A few years after my ‘be still and know’ moment, I began to struggle with the multitude of changes occurring in my life. Now let me let you know I have always been a dreamer so seeking new beginnings, new adventures whether actually or simply in my head provides impetus for trying new things.
I hate being blindsided and forced to CHANGE. Perhaps, God knew that about me—OK, so God knew that about me. The physician I worked for in Bartlesville, OK gathered us all one afternoon to inform us that at the end of the month, he was closing his practice, heading to Indianapolis to do a fellowship in plastic surgery, and WELL! There we all were, open mouthed and taking deep breaths to keep from screaming…OK, I can only speak for myself, I was close to screaming.
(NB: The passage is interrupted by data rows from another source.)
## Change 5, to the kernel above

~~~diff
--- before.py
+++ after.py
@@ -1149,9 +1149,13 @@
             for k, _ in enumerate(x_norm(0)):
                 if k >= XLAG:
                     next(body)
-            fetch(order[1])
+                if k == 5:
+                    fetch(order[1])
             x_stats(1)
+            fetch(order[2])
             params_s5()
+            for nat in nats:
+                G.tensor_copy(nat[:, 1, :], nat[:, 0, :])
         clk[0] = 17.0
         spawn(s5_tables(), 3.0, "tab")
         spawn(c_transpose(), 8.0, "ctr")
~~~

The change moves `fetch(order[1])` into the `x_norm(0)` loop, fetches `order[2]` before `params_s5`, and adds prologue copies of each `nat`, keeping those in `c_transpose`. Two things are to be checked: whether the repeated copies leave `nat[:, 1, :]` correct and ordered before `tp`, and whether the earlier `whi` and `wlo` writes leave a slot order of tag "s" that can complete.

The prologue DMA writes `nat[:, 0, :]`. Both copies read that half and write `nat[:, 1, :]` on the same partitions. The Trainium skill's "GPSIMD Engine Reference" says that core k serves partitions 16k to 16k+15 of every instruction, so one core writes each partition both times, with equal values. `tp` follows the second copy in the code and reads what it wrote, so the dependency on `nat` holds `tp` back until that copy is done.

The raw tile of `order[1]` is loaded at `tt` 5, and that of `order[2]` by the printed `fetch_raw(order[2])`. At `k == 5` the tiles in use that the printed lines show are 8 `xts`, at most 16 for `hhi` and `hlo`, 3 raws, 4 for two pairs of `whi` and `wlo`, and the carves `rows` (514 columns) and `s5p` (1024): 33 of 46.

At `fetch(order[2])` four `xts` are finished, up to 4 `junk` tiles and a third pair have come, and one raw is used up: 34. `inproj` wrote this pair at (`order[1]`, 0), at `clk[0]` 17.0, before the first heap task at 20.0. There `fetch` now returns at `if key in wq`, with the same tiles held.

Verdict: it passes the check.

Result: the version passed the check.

Change that happens because I choose to change and Change that happens suddenly, capriciously may be related but they are not congenial.
I had come a ways in my journey with God so after a prayerful rant on the way home from work that day, I took a breath and listened. Nope! Nada! Not a word! Tears flowed. Panic threatened. The landscape stretched out around me, flat beauty alive with May wildflowers, as a new vision filled my head. Dr. Craig hadn’t done this to me, to us. God had. Left to my own ways, all my dreams and aspirations would have stayed in my head as I settled into a comfortable job, with comfortable people, enough challenge to keep me dreaming, and no reason to fly.
S0 GOD like the eagle removed my nest. . .and I was reminded HE was holding me, my hopes, dreams, and all those I loved.
Change comes! Some of the changes associated with growing older challenge me greatly, but WHAT I DO with change, how I respond is MY choice. AS long as I realize that as I step into the precipice of the unknown, God will either ‘catch me or teach me to fly’.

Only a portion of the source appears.